If we must represent Billy’s time-experience spatially, let’s imagine it as fractal, or vortical, the texture of toffee as it cools from syrup to brittle. Constant difference and unending self-sameness. To map it would be to map a bowl of porridge. All experience is remembered, all memories are constant, all time is in flux, all chaos is sensual, all moments are stretched across spastic durations. If you want to talk about a centre of a now-time, the real Billy Pilgrim in the centre of his living, you have to first find the centre of a milkshake, a wormhole, a clusterbomb in the split-seconds after detonation. Find the centre of a melody, a toothache, a pile of shavings from a wood-carving.
Critics of Slaughterhouse 5 have said that Billy Pilgrim reveals a deeply cynical and nihilistic fatalism in Vonnegut. Billy is seen as a pin-up for every passive non-feeler who has let himself be dragged through the pathological hostilities of modern trauma; the histories of war and holocaust, the banalities of family, the stupid failures of lives and love. Yet what these criticisms assume is that Billy’s experience of loose time, his conscious, sensate, simultaneous memories, represents a passive or disengaged surrender. It assumes that Billy somehow gives up what is known as ‘free will’ in order to move across the textures of time. And yet this idea of ‘free will’ protected by Vonnegut critics falls down at the slightest nudge. Billy Pilgrim was sent to Germany as an eighteen-year-old small-towner, spirited out to the wintry dregs of an inconceivable war. This was the experience of Vonnegut, and the very fact of his service shatters whatever triumphant myths there are about the absolute free will of the individual, carving out his own fate against any odds.
The Tralfamadorians tell Billy that the Earth is the only place in the universe that practices the myth of free will, which relies on the same simple geometry of a straight line. Each moment is a bead on a string and at each moment our experience of time is the experience of choice. Every choice contributes to our sense of final becoming, a catalogue of what we chose and avoided, what we achieved and what we failed to overcome.
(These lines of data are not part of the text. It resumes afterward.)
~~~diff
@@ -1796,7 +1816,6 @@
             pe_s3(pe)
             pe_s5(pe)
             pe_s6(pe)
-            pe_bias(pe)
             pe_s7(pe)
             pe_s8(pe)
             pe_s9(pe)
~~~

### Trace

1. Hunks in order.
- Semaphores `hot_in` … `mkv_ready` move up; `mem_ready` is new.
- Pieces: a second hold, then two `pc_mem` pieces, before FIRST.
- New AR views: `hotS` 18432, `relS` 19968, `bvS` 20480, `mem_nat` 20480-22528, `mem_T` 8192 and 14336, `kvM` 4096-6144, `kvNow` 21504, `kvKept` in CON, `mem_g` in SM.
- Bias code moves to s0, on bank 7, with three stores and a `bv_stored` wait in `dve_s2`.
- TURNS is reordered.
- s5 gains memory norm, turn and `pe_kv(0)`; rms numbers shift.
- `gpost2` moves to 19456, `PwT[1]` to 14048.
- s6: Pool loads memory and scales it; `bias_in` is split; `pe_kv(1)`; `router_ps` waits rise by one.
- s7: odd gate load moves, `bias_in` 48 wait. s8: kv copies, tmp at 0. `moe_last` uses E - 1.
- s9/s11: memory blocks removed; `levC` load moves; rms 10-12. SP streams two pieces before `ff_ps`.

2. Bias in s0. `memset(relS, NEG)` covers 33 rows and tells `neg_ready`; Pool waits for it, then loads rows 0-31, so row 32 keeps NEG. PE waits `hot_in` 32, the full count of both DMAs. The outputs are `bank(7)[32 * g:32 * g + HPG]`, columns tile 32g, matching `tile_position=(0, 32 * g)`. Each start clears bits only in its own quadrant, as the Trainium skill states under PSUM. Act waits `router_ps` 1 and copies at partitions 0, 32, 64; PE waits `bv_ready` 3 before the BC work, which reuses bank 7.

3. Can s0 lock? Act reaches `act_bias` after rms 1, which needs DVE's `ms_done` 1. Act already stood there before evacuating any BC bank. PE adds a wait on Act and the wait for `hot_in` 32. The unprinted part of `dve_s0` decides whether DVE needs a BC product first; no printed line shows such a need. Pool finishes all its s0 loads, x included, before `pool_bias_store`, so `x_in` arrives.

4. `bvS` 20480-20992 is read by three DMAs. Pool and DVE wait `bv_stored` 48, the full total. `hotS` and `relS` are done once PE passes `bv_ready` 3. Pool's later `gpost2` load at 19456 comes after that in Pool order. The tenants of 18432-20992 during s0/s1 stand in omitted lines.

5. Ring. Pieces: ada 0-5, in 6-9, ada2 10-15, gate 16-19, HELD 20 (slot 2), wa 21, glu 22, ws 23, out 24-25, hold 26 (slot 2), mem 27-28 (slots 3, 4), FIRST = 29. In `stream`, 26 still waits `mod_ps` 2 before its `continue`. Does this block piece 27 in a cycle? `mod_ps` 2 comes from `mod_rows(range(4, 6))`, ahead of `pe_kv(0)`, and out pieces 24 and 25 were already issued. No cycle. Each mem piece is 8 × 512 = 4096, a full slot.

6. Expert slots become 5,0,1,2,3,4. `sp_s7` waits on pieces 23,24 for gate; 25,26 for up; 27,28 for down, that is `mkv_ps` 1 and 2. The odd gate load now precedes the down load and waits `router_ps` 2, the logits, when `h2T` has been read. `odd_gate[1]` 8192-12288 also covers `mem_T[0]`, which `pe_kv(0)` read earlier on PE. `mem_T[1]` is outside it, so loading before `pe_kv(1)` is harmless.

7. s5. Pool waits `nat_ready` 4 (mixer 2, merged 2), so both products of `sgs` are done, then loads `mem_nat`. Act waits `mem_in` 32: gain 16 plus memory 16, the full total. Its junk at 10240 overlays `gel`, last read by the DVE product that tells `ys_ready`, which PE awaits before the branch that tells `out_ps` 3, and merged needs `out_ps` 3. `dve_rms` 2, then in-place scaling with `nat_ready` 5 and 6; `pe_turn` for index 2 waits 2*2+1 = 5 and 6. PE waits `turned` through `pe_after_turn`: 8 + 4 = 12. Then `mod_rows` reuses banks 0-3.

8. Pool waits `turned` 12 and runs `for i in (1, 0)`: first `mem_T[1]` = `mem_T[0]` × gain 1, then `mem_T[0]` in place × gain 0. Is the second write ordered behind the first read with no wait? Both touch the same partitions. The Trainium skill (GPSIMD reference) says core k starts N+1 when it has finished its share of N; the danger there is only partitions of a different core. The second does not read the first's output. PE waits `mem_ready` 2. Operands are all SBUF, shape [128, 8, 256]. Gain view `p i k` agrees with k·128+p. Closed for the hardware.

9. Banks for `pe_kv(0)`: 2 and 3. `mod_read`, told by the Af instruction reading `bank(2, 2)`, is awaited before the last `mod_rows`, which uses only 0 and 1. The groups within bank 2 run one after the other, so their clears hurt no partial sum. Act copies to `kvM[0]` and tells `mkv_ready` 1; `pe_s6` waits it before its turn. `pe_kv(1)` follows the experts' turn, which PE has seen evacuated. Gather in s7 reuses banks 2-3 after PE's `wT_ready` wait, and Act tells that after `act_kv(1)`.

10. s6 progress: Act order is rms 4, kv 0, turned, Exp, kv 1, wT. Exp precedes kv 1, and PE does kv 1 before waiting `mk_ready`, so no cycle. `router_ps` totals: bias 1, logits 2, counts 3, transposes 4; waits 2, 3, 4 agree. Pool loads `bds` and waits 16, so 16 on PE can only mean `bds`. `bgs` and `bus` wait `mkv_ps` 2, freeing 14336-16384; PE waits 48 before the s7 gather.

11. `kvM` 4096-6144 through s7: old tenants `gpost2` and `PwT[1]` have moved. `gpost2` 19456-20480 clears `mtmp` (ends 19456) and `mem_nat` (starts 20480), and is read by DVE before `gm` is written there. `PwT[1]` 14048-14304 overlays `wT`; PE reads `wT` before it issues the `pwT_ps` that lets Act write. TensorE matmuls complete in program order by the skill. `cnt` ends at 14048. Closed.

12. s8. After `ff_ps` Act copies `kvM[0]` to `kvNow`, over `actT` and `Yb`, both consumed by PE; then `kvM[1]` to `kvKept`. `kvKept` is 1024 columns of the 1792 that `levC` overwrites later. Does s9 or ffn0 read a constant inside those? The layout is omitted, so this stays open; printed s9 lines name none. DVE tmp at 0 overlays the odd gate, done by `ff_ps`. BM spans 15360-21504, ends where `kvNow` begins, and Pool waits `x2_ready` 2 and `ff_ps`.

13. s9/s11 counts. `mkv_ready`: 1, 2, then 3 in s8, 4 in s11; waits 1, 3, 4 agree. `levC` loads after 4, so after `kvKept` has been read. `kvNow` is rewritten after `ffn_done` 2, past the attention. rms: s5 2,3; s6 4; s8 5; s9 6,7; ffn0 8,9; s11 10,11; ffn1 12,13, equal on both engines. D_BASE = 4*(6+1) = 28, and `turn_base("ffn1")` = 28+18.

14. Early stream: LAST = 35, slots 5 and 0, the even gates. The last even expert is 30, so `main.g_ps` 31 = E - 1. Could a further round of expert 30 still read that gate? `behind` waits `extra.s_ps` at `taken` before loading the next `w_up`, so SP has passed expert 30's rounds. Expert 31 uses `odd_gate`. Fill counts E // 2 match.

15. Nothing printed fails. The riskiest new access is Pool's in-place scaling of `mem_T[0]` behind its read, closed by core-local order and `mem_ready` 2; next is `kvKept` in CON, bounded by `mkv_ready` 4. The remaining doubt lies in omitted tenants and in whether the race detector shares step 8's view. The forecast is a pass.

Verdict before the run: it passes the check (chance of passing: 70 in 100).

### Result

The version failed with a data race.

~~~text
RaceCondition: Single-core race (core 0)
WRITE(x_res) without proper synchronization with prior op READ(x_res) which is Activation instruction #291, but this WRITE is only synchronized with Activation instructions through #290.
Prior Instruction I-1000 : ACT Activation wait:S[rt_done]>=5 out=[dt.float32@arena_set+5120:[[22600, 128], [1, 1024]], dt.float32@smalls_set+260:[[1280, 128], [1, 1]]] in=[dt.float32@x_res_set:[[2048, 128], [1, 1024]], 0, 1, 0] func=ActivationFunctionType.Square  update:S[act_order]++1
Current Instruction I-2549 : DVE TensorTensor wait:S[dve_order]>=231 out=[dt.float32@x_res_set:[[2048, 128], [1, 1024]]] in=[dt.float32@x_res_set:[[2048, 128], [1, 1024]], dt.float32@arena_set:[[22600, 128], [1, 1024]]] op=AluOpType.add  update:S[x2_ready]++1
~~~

If all time is all time, as it is to Billy, it is not how we compose our lives in each moment; it is how we negotiate the total sum of all moments. In this sense, an idea of ‘free will’ might become more an idea of attentive encounter with the entirely non-Euclidean shape of experience. The first atomic swerve that produced the smallest something, the slight swoon or dip into another, the intimacy of touch and closeness, the activity of collision.
At every sentence of Slaughterhouse 5, Billy Pilgrim is alive and dead, at war and in his marital bed, on Tralfamadore and in Ilium, New York, a cat and not-a-cat. Every potential Billy lives out each wonderful desire and failure. So it goes.